Do savings accounts yield daily or only on the anniversary?

Savings accounts yield only on the anniversary date of the deposit. If you deposit on the 10th, you’ll only get yields every 10th of each month. Withdrawing before the anniversary date means losing all yield for the period.

What’s the difference between old and new savings accounts?

Old savings accounts (deposits until May 2012) always yield 0.5% per month + TR. New savings accounts (deposits after May 2012) follow the current rule: 0.5% + TR when Selic > 8.5%, or 70% of Selic + TR when Selic ≤ 8.5%.

Is savings or CDB better in 2025?

For most cases, CDB outperforms savings accounts even with Income Tax.
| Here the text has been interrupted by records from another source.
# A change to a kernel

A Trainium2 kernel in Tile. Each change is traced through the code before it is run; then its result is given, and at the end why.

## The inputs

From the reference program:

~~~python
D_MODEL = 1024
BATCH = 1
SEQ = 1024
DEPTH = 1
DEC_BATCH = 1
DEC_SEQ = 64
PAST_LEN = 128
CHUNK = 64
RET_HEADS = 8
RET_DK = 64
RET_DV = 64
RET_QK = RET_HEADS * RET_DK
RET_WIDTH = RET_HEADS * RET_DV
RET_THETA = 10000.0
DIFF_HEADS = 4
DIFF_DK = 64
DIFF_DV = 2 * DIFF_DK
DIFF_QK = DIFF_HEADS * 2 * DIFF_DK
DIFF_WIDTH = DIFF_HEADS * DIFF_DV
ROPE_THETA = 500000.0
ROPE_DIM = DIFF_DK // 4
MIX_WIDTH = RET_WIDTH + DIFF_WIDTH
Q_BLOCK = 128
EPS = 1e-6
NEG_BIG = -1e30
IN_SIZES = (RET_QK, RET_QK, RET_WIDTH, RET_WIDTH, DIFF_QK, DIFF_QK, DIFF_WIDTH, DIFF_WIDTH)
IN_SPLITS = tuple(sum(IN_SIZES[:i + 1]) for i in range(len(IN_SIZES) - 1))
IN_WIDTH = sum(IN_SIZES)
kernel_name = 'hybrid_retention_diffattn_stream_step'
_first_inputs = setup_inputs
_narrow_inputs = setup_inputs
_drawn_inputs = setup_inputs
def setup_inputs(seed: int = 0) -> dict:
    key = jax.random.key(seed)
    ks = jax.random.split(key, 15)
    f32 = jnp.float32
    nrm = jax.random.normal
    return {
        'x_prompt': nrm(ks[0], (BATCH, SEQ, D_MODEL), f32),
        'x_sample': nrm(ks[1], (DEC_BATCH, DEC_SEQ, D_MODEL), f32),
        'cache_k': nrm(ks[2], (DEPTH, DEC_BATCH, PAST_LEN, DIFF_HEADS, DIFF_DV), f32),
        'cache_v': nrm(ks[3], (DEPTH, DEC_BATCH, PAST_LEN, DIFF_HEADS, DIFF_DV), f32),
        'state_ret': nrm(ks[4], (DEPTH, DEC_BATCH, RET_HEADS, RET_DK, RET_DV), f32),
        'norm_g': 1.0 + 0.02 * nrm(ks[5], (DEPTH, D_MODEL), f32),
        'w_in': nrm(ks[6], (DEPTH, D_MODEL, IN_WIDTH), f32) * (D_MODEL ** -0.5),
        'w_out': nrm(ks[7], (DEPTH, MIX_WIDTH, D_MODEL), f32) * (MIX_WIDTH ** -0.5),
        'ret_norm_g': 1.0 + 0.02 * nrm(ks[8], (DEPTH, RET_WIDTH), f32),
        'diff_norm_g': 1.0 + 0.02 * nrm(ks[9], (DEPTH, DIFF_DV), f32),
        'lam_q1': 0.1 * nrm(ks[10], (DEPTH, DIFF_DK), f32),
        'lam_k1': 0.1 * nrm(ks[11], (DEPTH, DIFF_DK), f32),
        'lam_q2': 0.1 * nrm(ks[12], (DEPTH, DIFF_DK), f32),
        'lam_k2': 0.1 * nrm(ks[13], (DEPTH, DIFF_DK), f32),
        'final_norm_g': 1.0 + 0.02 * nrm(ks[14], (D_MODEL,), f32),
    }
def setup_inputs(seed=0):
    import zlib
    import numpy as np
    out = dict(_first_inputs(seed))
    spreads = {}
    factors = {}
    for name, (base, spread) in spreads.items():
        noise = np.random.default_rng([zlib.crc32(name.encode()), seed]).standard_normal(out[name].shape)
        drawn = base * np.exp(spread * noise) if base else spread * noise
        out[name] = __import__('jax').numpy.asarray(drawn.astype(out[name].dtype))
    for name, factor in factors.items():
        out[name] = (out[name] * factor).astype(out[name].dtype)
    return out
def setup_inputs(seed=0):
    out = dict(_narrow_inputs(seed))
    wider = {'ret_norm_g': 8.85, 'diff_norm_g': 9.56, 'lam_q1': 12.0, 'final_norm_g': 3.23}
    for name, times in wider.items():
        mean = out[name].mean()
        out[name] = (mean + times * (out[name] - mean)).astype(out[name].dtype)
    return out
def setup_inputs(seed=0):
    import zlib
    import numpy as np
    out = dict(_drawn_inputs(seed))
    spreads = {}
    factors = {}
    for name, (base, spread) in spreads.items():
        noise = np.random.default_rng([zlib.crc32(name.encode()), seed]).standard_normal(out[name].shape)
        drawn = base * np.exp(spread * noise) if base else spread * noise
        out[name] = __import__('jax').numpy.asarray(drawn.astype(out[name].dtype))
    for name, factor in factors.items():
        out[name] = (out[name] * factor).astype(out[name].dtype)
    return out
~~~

A 100% CDI CDB yields about 12.25% per year, while savings accounts yield approximately 6.17% per year. Even discounting 15% income tax, CDB is still superior.
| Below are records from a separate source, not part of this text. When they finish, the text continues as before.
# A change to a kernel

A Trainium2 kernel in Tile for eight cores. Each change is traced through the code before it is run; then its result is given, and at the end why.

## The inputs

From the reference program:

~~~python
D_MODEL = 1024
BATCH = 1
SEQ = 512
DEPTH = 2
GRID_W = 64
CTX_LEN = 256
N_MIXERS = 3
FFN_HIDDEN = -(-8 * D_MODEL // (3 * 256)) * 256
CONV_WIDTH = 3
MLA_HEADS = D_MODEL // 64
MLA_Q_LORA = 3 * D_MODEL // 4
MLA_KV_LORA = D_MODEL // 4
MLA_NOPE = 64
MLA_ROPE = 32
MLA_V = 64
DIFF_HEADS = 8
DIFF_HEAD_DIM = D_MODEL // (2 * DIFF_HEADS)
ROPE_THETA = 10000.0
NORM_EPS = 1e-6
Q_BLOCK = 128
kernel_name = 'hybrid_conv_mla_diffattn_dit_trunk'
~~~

How to calculate savings account yield correctly?

Use the formula: Final Value = Initial Value × (1.005)^months. For quick and precise calculations, use the savings calculator which already considers the current rate and deposit anniversaries.

Do savings accounts lose to inflation?

It depends on the period’s inflation. If annual inflation exceeds the ~6.17% that savings accounts currently yield, you’ll have purchasing power loss. It’s important to always compare real yield (discounting inflation).

Can I deposit in savings accounts anytime?

Yes, you can deposit in savings accounts whenever you want. However, each deposit will have its own anniversary date. To optimize yields, many investors concentrate deposits on a single date each month.